(EXERCISE INPUTS)

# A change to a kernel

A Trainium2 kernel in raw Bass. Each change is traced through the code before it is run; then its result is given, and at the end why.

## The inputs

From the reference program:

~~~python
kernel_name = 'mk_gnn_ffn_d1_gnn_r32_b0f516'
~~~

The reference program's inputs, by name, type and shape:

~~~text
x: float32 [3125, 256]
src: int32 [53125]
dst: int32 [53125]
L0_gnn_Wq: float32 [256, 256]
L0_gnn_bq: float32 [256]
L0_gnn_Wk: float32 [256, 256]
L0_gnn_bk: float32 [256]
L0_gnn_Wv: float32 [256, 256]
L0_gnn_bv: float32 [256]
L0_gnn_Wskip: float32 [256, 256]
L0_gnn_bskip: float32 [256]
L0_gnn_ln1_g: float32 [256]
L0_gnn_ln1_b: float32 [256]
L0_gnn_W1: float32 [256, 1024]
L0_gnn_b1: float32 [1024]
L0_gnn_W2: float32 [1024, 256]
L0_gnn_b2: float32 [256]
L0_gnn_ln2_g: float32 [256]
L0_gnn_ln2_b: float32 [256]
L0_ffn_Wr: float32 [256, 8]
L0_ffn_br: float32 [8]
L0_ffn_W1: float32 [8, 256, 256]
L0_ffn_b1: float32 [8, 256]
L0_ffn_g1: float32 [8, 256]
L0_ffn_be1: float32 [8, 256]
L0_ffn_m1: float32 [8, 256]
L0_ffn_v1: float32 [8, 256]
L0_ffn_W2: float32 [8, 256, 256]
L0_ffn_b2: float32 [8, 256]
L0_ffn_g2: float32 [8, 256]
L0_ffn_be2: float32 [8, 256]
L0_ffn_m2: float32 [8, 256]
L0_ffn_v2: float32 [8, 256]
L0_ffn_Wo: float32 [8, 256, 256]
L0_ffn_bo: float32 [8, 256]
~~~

(End EXERCISE INPUTS)

REQUIRED ACTION → Your job is to write out the data exactly as it stands.

EXPECTED ANSWER →
# A change to a kernel

A Trainium2 kernel in raw Bass. Each change is traced through the code before it is run; then its result is given, and at the end why.

## The inputs

From the reference program:

~~~python
kernel_name = 'mk_gnn_ffn_d1_gnn_r32_b0f516'
~~~

The reference program's inputs, by name, type and shape:

~~~text
x: float32 [3125, 256]
src: int32 [53125]
dst: int32 [53125]
L0_gnn_Wq: float32 [256, 256]
L0_gnn_bq: float32 [256]
L0_gnn_Wk: float32 [256, 256]
L0_gnn_bk: float32 [256]
L0_gnn_Wv: float32 [256, 256]
L0_gnn_bv: float32 [256]
L0_gnn_Wskip: float32 [256, 256]
L0_gnn_bskip: float32 [256]
L0_gnn_ln1_g: float32 [256]
L0_gnn_ln1_b: float32 [256]
L0_gnn_W1: float32 [256, 1024]
L0_gnn_b1: float32 [1024]
L0_gnn_W2: float32 [1024, 256]
L0_gnn_b2: float32 [256]
L0_gnn_ln2_g: float32 [256]
L0_gnn_ln2_b: float32 [256]
L0_ffn_Wr: float32 [256, 8]
L0_ffn_br: float32 [8]
L0_ffn_W1: float32 [8, 256, 256]
L0_ffn_b1: float32 [8, 256]
L0_ffn_g1: float32 [8, 256]
L0_ffn_be1: float32 [8, 256]
L0_ffn_m1: float32 [8, 256]
L0_ffn_v1: float32 [8, 256]
L0_ffn_W2: float32 [8, 256, 256]
L0_ffn_b2: float32 [8, 256]
L0_ffn_g2: float32 [8, 256]
L0_ffn_be2: float32 [8, 256]
L0_ffn_m2: float32 [8, 256]
L0_ffn_v2: float32 [8, 256]
L0_ffn_Wo: float32 [8, 256, 256]
L0_ffn_bo: float32 [8, 256]
~~~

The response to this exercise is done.